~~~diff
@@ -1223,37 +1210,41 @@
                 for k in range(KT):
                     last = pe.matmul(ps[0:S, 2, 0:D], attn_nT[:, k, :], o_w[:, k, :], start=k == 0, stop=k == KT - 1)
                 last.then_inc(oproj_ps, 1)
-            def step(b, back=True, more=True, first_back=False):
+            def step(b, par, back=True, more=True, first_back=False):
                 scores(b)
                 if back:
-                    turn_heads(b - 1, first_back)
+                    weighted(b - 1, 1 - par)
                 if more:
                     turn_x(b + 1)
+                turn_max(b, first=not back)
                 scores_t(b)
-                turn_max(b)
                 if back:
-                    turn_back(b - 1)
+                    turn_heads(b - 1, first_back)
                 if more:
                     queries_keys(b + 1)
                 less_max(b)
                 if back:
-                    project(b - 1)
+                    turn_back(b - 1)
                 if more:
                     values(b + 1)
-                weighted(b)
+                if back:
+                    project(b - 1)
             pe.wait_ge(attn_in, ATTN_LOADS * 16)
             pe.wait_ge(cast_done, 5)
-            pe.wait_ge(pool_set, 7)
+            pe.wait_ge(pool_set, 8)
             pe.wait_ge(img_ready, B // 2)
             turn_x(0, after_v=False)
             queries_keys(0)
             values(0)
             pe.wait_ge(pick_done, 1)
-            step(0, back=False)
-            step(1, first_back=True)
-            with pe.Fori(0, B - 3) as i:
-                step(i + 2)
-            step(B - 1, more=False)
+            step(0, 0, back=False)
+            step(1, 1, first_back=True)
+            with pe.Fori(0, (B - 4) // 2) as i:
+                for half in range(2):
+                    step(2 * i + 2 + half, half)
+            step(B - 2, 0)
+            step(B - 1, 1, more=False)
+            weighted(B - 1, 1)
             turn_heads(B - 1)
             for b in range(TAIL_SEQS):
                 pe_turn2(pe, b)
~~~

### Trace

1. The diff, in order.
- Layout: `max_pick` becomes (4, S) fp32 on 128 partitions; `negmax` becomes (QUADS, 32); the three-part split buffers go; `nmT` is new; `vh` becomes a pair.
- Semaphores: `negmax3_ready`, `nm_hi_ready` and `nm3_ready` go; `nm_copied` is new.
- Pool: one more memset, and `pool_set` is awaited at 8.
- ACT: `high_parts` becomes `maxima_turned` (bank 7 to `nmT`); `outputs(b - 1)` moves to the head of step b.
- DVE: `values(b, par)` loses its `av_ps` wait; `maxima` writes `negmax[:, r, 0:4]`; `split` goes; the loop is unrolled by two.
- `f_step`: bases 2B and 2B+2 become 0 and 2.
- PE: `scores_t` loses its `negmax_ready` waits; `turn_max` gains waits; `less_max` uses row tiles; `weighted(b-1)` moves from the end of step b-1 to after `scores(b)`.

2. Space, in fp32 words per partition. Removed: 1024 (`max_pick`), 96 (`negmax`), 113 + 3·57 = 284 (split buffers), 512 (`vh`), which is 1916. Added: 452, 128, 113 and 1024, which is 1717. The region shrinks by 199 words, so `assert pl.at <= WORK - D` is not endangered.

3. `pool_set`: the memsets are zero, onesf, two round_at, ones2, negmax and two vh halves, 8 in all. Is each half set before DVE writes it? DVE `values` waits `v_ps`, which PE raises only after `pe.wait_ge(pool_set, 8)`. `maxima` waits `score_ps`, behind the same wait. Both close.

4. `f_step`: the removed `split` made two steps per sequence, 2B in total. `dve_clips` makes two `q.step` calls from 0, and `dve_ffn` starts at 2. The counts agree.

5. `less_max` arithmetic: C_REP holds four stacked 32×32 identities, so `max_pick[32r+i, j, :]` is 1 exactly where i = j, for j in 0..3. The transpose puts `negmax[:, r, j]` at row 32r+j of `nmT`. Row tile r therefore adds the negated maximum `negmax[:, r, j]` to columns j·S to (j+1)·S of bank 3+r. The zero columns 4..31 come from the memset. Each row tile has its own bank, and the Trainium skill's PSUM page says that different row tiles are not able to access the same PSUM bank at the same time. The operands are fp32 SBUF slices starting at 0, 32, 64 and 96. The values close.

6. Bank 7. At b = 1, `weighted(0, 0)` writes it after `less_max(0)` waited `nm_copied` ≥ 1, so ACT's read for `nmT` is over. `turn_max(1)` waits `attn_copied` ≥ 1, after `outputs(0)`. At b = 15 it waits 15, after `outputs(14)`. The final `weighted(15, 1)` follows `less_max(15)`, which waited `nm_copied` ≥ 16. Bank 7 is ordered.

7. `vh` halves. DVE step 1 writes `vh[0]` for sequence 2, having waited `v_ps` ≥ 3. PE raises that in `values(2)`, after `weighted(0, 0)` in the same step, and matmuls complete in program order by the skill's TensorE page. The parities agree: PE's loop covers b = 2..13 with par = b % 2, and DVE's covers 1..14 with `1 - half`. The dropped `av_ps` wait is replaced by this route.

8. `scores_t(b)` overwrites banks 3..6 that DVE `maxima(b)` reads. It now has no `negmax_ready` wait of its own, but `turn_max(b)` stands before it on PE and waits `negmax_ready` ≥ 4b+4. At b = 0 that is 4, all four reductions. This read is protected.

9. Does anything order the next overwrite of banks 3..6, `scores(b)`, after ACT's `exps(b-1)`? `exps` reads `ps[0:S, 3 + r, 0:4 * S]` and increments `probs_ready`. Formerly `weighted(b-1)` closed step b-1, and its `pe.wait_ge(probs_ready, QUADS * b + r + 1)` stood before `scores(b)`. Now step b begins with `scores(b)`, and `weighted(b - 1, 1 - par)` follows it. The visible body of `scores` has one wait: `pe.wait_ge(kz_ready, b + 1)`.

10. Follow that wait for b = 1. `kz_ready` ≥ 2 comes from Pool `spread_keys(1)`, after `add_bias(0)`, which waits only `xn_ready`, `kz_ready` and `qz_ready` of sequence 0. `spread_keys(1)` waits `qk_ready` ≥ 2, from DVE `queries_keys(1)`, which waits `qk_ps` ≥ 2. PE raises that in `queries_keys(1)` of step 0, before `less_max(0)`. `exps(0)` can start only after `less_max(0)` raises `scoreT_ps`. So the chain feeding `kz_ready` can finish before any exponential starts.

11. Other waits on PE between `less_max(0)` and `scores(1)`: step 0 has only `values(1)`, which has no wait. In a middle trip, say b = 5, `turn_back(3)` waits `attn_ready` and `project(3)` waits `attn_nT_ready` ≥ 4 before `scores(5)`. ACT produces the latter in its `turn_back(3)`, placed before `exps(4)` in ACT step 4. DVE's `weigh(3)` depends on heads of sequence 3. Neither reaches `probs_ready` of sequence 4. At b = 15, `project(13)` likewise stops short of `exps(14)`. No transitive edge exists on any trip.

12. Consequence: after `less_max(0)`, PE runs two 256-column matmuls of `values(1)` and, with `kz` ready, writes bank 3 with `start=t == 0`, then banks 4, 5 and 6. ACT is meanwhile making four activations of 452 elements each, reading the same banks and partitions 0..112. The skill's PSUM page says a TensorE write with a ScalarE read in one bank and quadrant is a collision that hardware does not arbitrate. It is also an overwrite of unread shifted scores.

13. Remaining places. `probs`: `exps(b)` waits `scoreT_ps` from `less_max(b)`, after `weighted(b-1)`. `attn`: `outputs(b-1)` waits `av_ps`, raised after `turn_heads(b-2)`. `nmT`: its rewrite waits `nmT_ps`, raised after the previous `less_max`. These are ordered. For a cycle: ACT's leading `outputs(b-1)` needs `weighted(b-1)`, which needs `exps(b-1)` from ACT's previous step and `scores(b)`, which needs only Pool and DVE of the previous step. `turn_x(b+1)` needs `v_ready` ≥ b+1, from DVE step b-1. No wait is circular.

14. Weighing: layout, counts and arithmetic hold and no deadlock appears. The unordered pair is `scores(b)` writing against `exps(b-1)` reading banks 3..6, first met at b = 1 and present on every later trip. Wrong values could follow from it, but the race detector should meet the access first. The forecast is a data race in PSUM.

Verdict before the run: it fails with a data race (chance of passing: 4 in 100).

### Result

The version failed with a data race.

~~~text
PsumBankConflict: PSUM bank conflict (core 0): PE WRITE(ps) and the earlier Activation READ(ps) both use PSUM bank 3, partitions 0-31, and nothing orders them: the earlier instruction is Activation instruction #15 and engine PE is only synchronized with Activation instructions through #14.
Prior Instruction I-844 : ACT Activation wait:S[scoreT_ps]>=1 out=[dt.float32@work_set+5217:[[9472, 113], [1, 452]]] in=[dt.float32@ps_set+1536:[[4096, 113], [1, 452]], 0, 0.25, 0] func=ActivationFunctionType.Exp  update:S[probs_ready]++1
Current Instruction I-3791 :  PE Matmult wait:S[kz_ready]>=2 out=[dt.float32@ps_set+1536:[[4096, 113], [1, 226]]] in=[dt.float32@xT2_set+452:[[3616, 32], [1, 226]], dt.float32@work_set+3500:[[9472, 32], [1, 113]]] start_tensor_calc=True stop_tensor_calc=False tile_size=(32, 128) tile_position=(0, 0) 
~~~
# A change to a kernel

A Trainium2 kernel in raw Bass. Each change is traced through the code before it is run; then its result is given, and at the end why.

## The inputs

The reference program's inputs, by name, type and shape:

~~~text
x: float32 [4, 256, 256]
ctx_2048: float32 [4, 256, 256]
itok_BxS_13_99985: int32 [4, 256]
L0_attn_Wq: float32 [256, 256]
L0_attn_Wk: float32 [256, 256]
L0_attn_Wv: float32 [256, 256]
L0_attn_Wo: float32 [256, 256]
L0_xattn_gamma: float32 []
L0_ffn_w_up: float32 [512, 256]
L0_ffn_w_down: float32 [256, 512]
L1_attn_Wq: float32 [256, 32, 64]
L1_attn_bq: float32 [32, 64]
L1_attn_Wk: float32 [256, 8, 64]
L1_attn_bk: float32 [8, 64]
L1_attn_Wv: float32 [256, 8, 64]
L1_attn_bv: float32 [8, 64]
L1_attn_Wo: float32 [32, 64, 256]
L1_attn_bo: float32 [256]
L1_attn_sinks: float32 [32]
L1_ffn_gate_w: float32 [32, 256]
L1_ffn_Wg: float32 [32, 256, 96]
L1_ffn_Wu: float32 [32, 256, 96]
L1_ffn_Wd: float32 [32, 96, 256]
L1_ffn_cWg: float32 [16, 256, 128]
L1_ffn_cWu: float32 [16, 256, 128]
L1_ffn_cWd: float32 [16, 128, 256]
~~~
_ _ _ _
§ Task item: Scanning the material above, work out how many lines contain the word "zero" and reply with the number only.

§ Answer below: 2